Florida, home of the company trying to buy Hawaii’s largest electrical utility, has a hostile environment for rooftop solar, according to a top executive at SolarCity Corp.
“It’s a very hostile environment. Unfortunately, very little solar is being adopted there as a result,” said Peter Rive, co-founder of San Mateo, Calif.-based SolarCity, in a telephone interview Tuesday. SolarCity is the largest solar employer and installer in the United States with more than 230,000 solar-energy systems installed as of December. SolarCity’s Chairman is Tesla Motors Inc. CEO Elon Musk.
Florida doesn’t allow residents to lease solar-energy systems from a third party, which is a large part of SolarCity’s business.
NextEra Energy Inc., the company looking to buy Hawaiian Electric Industries, owns the largest rate-regulated electrical utility in Florida and is linked to a lobbying group that is working to maintain the current regulation prohibiting third-party leasing for solar.
There were 7,513 solar-energy systems in Florida, the third most populous state, as of November, according to the U.S. Energy Information Administration. There are approximately 61,000 residential solar systems in Hawaii, the 4oth state in terms of population.
The major electric utilities in Florida — Florida Power &Light (FPL), Duke Energy, Gulf Power and Tampa Electric — financially backed a lobbying group looking to retain regulation on third-party leasing of solar-energy systems in Florida. NextEra Energy Hawaii LLC president and CEO Eric Gleason said NextEra’s utility subsidiary, FPL, gave $595,000 in contributions to Consumers for Smart Solar, the lobbying group.
NextEra says the low solar-energy adoption at FPL — 3,000 systems for 4.8 million customers — is a result of lower electricity rates. Florida’s electricity rates are roughly 8 percent lower than the national average, according to the EIA.
Rive said that he hopes the hostile environment in Florida doesn’t spread into Hawaii if NextEra is successful in its purchase of HEI.
“We’re hopeful that if this does go through they will have a different approach to solar given Hawaii’s goal to become 100 percent renewable,” Rive said. Hawaii has a goal of getting the equivalent of 100 percent of its electric power from renewable sources by 2045.
SolarCity will begin taking orders for its battery-tied solar-energy systems beginning today, Rive said.
SolarCity will begin offering a suite of home-energy technology, including a solar-energy system, a Tesla Powerwall battery, smart electric water heaters and the Nest Learning Thermostat.

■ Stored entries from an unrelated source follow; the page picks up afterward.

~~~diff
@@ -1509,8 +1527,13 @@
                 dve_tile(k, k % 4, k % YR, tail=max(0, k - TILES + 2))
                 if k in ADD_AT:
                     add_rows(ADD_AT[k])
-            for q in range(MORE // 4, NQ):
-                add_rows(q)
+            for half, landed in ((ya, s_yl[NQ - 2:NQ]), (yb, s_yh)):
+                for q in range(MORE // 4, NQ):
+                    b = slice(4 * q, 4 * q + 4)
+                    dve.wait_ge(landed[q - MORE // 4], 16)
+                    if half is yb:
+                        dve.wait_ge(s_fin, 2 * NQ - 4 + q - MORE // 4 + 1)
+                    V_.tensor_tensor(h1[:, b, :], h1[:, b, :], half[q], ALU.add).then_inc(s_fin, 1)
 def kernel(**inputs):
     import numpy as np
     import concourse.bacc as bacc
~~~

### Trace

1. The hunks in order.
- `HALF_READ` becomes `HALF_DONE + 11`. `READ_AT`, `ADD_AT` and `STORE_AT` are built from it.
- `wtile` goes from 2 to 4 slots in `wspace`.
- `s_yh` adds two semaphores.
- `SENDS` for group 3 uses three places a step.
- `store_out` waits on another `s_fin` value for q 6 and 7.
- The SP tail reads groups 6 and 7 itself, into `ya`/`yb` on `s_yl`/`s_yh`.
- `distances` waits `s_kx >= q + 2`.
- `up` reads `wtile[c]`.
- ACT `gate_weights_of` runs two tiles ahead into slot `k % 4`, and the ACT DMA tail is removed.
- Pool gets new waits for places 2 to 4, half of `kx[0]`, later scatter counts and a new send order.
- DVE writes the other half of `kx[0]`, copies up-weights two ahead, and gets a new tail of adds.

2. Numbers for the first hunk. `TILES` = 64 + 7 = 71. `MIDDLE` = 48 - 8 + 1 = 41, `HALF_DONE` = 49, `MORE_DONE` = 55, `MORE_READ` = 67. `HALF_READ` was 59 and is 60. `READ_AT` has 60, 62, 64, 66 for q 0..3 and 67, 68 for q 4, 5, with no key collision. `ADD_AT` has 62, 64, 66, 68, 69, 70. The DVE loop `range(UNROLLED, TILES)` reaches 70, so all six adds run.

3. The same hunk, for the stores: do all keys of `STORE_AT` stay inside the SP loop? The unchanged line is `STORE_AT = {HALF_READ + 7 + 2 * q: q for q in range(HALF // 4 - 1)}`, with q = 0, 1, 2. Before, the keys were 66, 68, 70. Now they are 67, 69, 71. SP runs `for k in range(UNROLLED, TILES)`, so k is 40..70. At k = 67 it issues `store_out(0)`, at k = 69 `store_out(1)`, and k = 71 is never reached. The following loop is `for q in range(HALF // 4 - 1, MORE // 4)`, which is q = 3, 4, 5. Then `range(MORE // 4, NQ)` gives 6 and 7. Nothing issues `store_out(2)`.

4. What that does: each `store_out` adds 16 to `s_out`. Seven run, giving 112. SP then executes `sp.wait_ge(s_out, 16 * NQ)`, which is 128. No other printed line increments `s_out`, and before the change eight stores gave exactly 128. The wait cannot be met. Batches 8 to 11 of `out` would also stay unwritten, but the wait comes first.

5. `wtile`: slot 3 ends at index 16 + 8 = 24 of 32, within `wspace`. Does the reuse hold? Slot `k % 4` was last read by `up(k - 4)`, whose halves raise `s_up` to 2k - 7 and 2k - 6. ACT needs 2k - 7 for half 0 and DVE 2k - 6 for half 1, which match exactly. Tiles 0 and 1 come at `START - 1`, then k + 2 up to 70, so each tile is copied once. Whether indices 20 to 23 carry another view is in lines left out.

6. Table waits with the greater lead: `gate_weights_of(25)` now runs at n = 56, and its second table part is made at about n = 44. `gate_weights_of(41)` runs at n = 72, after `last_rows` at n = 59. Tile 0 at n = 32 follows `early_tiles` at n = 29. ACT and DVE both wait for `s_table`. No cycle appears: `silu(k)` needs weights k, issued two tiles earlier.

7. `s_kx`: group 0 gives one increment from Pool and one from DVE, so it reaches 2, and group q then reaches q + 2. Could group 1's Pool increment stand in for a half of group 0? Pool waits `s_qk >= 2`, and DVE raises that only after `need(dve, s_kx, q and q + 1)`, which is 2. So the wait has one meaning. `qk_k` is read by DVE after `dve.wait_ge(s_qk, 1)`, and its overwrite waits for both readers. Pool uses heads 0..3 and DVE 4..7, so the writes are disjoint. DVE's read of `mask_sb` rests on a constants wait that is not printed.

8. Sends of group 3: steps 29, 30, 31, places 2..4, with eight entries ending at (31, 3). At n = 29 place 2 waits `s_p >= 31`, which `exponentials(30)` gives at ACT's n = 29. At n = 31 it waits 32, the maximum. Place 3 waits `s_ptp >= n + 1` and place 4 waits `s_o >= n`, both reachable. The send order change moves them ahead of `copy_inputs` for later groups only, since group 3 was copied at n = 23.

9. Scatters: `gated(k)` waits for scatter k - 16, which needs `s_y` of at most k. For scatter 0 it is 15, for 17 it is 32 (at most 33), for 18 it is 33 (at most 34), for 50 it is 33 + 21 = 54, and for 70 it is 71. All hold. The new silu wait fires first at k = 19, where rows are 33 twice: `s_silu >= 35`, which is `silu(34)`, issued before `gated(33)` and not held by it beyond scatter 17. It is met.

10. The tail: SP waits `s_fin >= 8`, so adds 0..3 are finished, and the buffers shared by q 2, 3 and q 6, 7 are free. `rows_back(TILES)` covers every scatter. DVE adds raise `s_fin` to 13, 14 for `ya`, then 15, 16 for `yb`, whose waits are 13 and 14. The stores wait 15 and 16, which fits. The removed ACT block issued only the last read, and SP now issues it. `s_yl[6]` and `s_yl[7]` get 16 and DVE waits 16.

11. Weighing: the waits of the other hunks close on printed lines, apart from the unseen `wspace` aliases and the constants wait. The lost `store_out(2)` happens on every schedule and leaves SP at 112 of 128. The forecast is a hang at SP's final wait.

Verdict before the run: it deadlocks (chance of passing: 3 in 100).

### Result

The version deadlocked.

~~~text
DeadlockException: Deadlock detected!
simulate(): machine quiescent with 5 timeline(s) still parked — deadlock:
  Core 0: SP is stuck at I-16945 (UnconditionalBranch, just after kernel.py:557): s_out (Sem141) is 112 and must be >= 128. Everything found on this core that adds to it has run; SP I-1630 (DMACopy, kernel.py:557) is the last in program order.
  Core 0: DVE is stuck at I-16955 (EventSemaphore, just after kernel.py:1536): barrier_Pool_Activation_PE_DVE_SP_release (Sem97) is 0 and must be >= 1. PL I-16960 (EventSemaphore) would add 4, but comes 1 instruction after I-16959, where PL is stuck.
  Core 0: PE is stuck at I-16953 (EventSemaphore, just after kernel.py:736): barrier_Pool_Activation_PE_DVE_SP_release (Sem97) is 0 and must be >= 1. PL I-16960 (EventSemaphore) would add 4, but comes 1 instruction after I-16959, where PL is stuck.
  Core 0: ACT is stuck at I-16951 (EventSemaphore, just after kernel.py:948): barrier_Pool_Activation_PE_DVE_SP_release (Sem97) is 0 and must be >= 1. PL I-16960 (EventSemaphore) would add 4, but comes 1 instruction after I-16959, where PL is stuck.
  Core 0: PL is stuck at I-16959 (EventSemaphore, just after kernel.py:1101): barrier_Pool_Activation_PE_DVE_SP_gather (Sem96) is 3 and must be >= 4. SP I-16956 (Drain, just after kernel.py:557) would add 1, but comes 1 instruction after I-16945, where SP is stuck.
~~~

SolarCity’s smart energy home management system connects the solar to the batteries, which will store excess electricity generated from the solar-powered system during the day, then deliver it to the home at night.
“We really want to see collaboration as we bring these on the grid,” Rive said. “Hawaii is in a very special situation as a result of high adoption of solar.”
Rive said HECO customers using SolarCity’s solar-energy system and batteries will see roughly $150 savings on monthly electric bills. A 20-panel solar-powered system with Tesla Powerwall batteries costs about $23,000 before tax credits, Rive said. Solar-powered system owners qualify for a 35 percent state tax credit and 30 percent federal tax credit on their systems.
“After state and federal tax credit (customers) will see about a 15 percent rate of return on their investment,” Rive said. “That is pretty healthy.”